Anaplasmosis leading to neurological symptoms of trigeminal neuralgia


Anaplasmosis, formerly called human granulocytic anaplasmosis (HGA) is a co-infection from a tick that typically causes acute disease. In their article, “Trigeminal Neuralgia As the Principal Manifestation of Anaplasmosis: A Case Report,” LeDonne and colleagues described human granulocytic anaplasmosis in an 80-year-old woman with neurological symptoms. [1]

According to the authors, the woman experienced a “sudden onset of severe, lancinating headache in the distribution of the fifth cranial nerve bilaterally.”¹ She had been treated for Lyme disease two months earlier following a tick bite and a rash on her torso. She had since been bitten by a non-engorged tick.

Her neurologic exam was felt to be consistent with a diagnosis of trigeminal neuralgia. Trigeminal neuralgia (TN) is a type of chronic pain that affects your face.
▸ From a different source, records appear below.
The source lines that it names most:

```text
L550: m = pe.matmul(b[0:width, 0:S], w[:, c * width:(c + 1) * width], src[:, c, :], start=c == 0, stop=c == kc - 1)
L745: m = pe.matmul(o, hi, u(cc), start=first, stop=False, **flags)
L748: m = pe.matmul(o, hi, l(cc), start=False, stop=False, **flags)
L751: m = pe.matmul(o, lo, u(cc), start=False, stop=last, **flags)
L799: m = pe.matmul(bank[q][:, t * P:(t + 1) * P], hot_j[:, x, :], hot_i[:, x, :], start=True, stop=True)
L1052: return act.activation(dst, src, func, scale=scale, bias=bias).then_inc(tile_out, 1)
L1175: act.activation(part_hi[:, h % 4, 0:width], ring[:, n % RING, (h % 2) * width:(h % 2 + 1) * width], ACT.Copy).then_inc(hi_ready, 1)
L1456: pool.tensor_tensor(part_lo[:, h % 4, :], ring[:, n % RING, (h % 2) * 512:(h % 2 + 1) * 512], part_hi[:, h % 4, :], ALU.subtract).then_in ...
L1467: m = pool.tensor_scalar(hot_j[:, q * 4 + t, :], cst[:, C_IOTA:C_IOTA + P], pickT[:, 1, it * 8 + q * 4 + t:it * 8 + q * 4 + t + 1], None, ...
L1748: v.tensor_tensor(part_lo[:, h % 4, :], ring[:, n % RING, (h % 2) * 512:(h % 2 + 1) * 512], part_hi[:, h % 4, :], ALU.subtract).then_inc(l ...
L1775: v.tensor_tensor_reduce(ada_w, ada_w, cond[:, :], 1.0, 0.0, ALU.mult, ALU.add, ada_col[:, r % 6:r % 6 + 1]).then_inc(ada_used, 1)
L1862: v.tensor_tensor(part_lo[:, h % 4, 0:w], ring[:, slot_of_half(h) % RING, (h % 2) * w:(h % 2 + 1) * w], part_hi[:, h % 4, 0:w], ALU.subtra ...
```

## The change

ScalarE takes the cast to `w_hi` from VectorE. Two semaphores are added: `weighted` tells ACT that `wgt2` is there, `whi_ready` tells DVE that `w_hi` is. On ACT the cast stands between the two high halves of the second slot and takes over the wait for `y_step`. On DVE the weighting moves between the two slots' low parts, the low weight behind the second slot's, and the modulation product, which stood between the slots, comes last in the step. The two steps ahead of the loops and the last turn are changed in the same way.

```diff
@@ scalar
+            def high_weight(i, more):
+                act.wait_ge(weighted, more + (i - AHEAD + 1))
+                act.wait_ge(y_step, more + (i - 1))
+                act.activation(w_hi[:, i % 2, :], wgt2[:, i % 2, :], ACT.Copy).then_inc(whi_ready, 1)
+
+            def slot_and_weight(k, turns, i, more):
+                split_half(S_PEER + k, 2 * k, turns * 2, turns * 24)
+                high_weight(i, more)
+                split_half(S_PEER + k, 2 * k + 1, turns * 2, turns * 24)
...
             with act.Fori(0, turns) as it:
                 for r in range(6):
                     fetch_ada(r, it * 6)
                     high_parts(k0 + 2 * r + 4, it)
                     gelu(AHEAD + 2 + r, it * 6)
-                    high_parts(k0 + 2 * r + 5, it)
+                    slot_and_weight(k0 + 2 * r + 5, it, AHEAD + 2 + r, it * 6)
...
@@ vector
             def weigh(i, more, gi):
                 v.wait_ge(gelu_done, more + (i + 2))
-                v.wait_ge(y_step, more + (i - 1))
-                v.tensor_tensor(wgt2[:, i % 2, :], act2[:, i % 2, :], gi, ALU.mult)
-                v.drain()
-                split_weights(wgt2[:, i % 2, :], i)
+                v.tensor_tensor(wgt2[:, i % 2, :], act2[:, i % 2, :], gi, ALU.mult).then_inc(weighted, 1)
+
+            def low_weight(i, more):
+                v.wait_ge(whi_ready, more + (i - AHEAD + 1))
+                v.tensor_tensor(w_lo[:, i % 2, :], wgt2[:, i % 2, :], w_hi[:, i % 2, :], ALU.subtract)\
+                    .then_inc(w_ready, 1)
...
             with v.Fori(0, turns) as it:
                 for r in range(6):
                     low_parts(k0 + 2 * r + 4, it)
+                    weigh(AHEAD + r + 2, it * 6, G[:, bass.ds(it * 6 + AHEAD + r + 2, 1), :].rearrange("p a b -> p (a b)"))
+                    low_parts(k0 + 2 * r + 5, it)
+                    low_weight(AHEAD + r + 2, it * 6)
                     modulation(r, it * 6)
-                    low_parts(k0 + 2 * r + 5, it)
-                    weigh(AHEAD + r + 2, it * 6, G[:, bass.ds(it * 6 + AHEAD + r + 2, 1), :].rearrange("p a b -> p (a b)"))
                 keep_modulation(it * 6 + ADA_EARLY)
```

It causes extreme, sudden burning or shock-like pain. It usually affects one side of the face.²

The patient’s mother had a history of trigeminal neuralgia. The doctors did not see any evidence of Lyme disease.

“However, anaplasmosis and ehrlichiosis can both develop over a shorter timeframe and without a noticeable rash, making these infections a more likely explanation of the patient’s signs and symptoms,” wrote the authors.

They added, “To confirm the suspected diagnosis, a tick-borne disease panel was ordered and was positive for Anaplasma phagocytophilum DNA by PCR.”

“Although severe headache is a common presenting symptom in patients with anaplasmosis, prior studies have not linked anaplasmosis and trigeminal neuralgia,” the authors explained.

“Our case suggests that anaplasmosis was the cause of our patient’s new-onset trigeminal neuralgia.”

The woman was treated with a 3-week course of doxycycline for Anaplasmosis and was prescribed gabapentin 300 for her trigeminal neuralgia.

She had marked improvement in her headaches. Her leukopenia, thrombocytopenia and abnormal hepatic enzymes returned to normal.

In their article, the authors reviewed the literature on Anaplasmosis, pointing out that the symptoms of Anaplasmosis are non-specific and may include fever, myalgia, and headache but no rash. In addition, patients may present with leukopenia, thrombocytopenia, elevated transaminases, and elevated lactate dehydrogenase.

“Rare cases of Anaplasmosis showcase post-infectious complications such as demyelinating polyneuropathy and brachial plexopathy,” wrote the authors. “However, this patient’s presentation of anaplasmosis with new onset trigeminal neuralgia appears to be unique and rare.”

The authors urge clinicians to consider Lyme disease, anaplasmosis, and Ehrlichia in “a patient presenting to the hospital with non-specific symptoms of fever, myalgia, and headache in tick endemic areas.”